- Born: Viktor Rafaelyevich Dolnik Виктор Рафаэльевич Дольник 13 January 1938 Sverdlovsk, Russian SFSR, USSR
- Died: 4 November 2013 (aged 75)
- Education: Leningradsky University
- Scientific career
- Fields: Biology, ornithology, ethology
- Workplaces: Zoological Institute Of Russian Academy of Science

= Viktor Dolnik =

Viktor Rafaelyevich Dolnik (Ви́ктор Рафаэ́льевич До́льник; 13 January 1938 – 4 November 2013) was a Russian ornithologist who administered the Rybachy Biological Station for 22 years (from 1967 until 1989). Haemoproteus dolniki is named after him.

==Biography==
Dolnik was born in Sverdlovsk in 1938. In 1960, he graduated from Leningrad State University. For thirty years, he was the chief of the ornithological station "Rybachy" (literally "Fishers'" - after the village where it was situated). He gained a Candidate of Science degree in 1967, and the Doctor of Science in 1976. He became a professor in 1983.

Dolnik was chief research fellow at Zoological institute of Russian Academy of science. He was the vice-president of the Russian ornithologists' Union, an honorary member of the American ornithological union, and a corresponding member of German and Dutch ornithological unions. He was a recipient of the Medal "For Distinguished Labour" and the Medal "Veteran of Labour".

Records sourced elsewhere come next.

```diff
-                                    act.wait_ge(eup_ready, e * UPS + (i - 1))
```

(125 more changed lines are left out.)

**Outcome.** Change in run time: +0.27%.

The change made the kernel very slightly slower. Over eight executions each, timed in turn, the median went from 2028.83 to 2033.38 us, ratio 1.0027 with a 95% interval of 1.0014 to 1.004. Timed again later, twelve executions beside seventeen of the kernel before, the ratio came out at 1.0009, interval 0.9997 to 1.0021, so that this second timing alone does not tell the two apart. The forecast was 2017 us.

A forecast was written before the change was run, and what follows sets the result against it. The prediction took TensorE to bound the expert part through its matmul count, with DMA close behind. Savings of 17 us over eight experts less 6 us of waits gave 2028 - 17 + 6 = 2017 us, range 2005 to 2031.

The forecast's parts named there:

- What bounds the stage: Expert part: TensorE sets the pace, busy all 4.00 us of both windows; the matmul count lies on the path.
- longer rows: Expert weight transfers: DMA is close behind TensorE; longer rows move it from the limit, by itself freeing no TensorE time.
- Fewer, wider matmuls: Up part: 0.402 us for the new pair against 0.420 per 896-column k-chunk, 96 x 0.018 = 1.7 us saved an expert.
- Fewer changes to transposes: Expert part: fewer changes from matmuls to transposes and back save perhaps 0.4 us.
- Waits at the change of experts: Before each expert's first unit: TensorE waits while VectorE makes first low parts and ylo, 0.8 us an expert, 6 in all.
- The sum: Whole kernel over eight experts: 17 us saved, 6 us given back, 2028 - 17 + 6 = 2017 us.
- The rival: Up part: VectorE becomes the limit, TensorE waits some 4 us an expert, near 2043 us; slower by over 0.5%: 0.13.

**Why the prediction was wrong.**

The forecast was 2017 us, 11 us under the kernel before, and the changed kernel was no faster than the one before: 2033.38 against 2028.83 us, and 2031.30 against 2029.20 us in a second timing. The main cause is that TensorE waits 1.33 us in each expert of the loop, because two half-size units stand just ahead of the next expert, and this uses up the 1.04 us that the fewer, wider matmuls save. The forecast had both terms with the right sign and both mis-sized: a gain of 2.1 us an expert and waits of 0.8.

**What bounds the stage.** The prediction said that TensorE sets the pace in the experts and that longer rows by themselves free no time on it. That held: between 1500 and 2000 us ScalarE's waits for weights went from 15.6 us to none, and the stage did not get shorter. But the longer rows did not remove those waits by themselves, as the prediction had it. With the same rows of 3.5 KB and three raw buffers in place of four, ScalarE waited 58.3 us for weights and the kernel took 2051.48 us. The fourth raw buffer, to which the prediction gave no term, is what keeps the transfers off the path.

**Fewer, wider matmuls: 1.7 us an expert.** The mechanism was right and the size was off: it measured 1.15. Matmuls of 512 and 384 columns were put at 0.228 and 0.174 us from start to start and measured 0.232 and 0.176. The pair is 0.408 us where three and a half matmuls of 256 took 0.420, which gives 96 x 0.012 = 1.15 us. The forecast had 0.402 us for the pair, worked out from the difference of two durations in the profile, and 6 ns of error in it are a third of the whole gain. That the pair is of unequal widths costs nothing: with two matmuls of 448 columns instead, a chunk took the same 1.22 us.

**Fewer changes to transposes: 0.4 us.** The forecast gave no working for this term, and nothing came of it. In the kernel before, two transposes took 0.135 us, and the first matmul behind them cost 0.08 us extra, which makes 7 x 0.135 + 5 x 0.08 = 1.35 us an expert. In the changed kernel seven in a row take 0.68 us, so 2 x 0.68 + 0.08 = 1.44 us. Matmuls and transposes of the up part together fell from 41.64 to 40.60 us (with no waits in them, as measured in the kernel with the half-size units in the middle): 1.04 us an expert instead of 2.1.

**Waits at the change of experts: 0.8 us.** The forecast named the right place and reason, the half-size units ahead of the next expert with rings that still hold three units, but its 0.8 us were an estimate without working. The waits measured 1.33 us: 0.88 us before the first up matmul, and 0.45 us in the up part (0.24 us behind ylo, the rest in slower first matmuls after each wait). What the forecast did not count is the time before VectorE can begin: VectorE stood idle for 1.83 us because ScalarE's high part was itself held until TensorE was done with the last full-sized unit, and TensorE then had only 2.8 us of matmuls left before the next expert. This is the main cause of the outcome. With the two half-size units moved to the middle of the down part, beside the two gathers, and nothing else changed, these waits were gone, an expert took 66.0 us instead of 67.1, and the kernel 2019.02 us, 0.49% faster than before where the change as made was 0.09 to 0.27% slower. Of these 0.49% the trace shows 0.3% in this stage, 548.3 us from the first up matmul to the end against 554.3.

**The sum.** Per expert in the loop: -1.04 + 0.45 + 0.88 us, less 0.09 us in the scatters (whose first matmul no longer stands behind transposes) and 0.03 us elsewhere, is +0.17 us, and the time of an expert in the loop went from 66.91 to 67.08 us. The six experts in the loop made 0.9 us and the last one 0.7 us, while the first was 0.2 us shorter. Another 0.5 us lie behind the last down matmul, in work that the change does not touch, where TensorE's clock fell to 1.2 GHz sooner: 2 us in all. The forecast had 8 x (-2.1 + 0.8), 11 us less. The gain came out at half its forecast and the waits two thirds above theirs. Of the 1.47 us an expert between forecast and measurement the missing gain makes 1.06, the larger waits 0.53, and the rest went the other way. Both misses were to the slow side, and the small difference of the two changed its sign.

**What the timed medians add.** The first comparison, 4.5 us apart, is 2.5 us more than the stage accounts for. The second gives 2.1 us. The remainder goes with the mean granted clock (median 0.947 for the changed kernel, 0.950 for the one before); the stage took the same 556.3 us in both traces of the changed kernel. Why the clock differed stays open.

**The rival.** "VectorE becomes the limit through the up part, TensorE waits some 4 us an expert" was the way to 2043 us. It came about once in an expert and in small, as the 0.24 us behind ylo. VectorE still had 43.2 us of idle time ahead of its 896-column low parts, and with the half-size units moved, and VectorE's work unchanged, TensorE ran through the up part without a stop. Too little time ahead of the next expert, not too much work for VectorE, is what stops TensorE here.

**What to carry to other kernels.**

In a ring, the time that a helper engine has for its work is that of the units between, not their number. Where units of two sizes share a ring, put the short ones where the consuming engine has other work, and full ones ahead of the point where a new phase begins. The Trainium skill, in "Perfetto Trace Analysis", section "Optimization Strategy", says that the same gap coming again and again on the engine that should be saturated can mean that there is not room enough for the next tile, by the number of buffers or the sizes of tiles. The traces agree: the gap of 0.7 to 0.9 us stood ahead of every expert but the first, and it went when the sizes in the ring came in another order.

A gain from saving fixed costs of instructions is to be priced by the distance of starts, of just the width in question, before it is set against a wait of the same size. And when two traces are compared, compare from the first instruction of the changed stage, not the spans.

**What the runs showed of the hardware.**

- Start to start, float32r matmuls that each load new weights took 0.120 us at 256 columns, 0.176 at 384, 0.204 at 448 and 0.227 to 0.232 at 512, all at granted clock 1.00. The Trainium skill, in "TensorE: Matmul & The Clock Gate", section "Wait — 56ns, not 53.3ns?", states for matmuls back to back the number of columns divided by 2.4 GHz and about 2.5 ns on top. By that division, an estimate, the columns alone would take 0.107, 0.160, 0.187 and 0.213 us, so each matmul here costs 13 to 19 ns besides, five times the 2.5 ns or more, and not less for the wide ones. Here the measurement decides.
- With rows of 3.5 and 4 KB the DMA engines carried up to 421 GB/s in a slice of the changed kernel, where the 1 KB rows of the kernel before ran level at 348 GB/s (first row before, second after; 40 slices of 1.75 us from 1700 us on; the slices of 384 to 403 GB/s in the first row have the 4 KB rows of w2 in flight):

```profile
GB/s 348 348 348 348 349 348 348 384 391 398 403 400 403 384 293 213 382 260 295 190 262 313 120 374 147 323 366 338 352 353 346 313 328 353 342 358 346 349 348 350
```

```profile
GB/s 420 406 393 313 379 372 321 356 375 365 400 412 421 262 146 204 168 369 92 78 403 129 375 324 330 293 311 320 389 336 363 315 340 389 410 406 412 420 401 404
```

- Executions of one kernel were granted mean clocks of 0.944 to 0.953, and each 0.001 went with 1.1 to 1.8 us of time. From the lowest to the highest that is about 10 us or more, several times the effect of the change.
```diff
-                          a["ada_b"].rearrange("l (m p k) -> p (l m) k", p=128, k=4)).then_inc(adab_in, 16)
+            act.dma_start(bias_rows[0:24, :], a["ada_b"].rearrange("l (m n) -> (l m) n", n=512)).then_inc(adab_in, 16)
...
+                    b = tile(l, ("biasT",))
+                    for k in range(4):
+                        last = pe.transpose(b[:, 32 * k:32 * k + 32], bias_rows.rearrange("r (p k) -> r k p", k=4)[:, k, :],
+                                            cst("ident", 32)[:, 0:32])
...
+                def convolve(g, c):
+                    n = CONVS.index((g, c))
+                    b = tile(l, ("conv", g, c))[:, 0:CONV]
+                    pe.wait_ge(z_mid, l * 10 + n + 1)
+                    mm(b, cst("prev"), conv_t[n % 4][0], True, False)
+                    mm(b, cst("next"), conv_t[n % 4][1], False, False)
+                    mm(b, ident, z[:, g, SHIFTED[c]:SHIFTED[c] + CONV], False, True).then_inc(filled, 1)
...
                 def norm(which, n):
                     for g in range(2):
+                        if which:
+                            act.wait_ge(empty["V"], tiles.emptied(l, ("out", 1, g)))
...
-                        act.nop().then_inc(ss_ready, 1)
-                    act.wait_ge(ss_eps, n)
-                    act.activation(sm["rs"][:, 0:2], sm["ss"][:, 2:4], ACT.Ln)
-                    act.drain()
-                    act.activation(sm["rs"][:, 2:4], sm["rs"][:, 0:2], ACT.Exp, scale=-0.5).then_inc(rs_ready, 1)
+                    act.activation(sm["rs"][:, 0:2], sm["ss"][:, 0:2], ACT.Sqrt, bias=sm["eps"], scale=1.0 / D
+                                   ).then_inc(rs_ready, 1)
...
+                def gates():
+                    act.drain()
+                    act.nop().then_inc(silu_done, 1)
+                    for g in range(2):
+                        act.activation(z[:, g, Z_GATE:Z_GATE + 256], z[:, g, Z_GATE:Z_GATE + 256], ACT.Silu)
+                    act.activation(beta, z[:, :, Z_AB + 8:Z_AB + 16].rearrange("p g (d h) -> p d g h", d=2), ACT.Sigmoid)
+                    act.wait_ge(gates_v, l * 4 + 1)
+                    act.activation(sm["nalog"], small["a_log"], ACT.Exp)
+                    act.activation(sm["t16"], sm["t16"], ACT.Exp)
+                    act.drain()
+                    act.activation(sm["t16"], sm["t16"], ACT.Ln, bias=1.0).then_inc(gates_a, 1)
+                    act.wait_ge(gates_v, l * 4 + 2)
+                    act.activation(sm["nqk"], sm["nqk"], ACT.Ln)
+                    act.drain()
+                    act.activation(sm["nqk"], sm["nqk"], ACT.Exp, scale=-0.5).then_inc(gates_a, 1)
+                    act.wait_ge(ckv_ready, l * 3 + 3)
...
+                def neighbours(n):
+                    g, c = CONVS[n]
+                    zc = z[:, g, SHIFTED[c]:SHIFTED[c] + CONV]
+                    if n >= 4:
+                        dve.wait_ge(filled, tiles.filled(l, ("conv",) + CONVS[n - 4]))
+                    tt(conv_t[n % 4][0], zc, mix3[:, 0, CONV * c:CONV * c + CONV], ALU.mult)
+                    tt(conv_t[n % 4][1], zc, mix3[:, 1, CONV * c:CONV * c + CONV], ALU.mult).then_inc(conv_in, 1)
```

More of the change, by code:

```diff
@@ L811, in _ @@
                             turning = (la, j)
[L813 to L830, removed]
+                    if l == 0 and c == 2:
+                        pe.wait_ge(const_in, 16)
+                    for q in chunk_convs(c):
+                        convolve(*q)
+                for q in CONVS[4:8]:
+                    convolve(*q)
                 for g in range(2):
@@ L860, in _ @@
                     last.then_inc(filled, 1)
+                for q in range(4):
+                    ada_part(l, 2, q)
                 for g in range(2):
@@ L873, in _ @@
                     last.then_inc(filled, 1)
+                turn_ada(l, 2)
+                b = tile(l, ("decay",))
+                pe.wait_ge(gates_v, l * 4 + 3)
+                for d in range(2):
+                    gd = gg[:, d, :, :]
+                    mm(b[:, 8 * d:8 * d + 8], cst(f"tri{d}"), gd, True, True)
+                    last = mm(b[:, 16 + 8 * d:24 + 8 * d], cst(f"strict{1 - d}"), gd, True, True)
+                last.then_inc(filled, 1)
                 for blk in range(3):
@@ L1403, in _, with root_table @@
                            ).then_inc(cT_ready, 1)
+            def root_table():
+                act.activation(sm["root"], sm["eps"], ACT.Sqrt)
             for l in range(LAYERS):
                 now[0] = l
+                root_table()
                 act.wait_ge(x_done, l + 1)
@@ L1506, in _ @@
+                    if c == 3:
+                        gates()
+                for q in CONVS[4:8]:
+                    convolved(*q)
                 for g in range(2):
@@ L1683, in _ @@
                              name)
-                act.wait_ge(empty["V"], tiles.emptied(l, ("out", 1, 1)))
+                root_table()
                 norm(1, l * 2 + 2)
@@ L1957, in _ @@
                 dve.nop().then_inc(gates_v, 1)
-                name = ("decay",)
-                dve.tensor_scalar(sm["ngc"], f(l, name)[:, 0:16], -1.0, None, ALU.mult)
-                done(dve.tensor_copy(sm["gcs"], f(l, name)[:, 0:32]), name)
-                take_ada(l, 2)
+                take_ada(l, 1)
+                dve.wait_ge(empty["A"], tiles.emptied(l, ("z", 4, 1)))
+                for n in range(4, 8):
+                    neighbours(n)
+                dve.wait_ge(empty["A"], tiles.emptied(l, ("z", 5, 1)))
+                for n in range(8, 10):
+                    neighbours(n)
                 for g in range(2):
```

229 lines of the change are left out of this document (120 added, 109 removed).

He died on 4 November 2013.

==Works==
Dolnik has about two hundred written works. Together with M.A. Kozlov, he was the author of a textbook on zoology for secondary schools. He was best known to the general public for a series of articles concerning human ethology (1980-1990s). These articles later were compiled into a book "Disobedient Child of Biosphere" (1994).